Think about it: If you were to remove all the clothes in your closet except the absolute best, you’d be left with your favorite pieces, each of which perfectly reflected your style and made you feel comfortable, beautiful, and in your element. If everything in one’s life is a perfect 10, doesn’t that bring the individual closer to being a perfect ten, herself?

I’d forgotten about this concept, or at least let it fall by the wayside over the past couple of years. But this past week, I went a little crazy. I actually bought the kindle version of their book, to look over and revitalize my passion for the concept, and then I went a little cray.

I would estimate that I eliminated about 50 percent of my closet, with plans to eliminate more (like sorority shirts) after I graduate. When something ended up in the “maybe” pile, I evaluated if I would wear it to work or not. If not, I let it go (I’m not 100 percent sure of the dress code at my work, but I’m erring on the conservative side).

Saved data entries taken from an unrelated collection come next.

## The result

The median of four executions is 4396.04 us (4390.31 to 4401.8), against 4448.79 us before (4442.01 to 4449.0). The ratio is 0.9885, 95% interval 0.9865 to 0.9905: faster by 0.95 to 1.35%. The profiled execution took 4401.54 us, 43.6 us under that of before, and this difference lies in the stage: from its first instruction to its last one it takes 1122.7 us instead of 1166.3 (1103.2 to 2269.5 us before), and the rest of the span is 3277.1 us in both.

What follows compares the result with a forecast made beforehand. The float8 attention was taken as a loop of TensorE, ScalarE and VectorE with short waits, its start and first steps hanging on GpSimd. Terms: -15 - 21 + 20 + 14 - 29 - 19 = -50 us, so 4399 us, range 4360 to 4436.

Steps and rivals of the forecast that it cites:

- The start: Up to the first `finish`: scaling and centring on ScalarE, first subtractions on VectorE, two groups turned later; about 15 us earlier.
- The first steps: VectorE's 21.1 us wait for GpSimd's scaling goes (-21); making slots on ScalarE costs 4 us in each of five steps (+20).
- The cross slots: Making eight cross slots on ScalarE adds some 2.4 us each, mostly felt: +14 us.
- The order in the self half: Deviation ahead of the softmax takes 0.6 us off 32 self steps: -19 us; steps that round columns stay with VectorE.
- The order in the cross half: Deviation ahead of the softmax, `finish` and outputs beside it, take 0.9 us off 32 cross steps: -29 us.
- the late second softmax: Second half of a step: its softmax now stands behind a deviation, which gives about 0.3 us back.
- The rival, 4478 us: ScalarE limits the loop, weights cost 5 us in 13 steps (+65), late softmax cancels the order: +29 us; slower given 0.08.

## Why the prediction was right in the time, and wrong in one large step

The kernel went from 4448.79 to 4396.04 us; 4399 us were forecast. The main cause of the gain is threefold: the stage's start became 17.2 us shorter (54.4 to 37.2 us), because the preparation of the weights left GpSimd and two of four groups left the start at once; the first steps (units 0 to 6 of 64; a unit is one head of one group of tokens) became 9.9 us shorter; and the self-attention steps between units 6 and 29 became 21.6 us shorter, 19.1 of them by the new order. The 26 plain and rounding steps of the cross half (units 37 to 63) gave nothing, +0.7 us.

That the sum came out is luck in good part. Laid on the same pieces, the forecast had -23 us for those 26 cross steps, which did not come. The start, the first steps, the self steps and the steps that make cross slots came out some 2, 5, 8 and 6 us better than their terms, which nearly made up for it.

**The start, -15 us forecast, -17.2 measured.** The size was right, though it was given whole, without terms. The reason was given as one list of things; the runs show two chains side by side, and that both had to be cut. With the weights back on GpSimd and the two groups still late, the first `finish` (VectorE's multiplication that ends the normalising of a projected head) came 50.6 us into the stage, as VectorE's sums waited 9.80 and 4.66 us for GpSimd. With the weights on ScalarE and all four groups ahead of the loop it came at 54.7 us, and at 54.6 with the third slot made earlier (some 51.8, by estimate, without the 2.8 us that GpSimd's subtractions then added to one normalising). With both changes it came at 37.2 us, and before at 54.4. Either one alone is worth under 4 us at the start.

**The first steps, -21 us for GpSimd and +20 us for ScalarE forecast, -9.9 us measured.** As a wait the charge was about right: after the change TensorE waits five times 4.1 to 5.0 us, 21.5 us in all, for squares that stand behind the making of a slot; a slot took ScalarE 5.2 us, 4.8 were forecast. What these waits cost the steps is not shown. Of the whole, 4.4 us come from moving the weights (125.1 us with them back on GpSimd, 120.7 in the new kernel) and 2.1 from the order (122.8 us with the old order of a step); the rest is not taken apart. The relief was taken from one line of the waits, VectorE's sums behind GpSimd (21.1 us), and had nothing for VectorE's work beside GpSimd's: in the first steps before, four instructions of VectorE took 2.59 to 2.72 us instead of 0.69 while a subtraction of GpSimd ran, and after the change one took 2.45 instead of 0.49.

What’s left are my favorite pieces and a clear indication of my “uniform”—tight bottoms (skinny jeans or leggings) and loose-fitting, flowy tops. In black, gray, tan, or blue (Side note: It’s actually ridiculous how much of my closet falls into one of those color categories. Baby girl is clearly a citymonger.). I am reminded that the items I invest in and care for—my leather jacket, leather boots (that I’ve re-soled twice), mink-collared coat, Longchamp purse, watch, Yurman ring, etc.—are those that I love most and which most accurately reflect my style.

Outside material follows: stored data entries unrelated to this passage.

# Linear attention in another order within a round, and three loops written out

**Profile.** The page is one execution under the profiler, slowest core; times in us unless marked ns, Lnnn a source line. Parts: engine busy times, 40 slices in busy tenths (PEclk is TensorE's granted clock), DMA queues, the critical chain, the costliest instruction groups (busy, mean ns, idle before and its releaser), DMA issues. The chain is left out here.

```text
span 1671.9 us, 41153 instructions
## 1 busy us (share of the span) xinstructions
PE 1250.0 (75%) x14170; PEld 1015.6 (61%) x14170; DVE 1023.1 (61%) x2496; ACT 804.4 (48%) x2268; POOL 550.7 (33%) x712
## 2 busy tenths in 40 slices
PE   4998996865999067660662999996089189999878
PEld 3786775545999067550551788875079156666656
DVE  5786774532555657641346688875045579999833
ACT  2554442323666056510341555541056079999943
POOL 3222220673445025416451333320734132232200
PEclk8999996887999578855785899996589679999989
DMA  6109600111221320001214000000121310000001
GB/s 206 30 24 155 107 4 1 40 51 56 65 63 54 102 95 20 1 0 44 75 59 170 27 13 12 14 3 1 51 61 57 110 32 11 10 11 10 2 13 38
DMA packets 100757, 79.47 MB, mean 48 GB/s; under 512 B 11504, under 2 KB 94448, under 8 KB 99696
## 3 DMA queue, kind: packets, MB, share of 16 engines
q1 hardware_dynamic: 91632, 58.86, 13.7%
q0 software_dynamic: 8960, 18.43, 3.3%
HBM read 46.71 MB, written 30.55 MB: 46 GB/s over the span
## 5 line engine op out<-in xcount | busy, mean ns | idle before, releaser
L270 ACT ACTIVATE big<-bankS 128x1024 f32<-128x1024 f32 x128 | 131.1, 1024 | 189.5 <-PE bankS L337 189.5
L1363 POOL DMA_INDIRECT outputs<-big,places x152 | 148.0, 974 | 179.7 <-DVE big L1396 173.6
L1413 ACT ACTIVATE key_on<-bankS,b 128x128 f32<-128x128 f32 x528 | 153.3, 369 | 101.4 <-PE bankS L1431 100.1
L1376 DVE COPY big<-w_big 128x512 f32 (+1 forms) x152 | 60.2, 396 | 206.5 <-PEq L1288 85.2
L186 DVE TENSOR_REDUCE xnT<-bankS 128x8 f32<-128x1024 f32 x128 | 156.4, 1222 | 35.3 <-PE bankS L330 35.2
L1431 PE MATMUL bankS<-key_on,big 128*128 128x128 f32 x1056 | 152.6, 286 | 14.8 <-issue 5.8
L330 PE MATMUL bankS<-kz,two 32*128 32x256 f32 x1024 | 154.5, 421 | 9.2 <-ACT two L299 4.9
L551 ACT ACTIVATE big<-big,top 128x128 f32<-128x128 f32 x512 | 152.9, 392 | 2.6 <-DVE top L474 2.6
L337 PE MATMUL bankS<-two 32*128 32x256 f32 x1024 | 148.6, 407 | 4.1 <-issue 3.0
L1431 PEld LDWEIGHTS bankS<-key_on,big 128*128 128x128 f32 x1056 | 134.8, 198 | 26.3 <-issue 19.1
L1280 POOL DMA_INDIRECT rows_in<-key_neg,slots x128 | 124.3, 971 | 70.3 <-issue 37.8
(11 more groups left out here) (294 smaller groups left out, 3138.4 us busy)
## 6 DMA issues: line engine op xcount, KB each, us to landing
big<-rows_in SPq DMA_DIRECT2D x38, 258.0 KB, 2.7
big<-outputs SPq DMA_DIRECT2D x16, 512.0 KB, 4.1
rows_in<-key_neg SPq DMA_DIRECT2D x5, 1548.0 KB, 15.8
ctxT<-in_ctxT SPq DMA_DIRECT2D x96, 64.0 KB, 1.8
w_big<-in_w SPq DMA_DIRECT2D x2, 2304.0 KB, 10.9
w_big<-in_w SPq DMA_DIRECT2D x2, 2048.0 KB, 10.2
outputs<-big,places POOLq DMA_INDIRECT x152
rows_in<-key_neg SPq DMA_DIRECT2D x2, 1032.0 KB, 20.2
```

I’m slowly trying to go through and de-clutter corners of my life not involving clothes: cleaning out my purse, organizing my class notes, fine-tuning my planner, filtering through Facebook friends, unsubscribing from junk email, canceling magazine subscriptions, going through kitchen gadgets, even clearing electronic clutter. I’m not sure I’ll ever necessarily be a minimalist, but I can choose to surround myself with quality and avoid the physical and mental clutter associated with anything other than Perfect 10.

Hopefully this obsessive de-cluttering with help ease the burden of my upcoming move, and help me to save money by avoiding unnecessary spending on anything weighing in at a 1.0 through 9.9 on my 10-point scale. I can save for the 10s. (Or for food, to avoid a recurrence of The Snickers and Peanut Butter Diet Fiasco of 2011.)

 

6 thoughts on “The resurrection of the “Perfect 10”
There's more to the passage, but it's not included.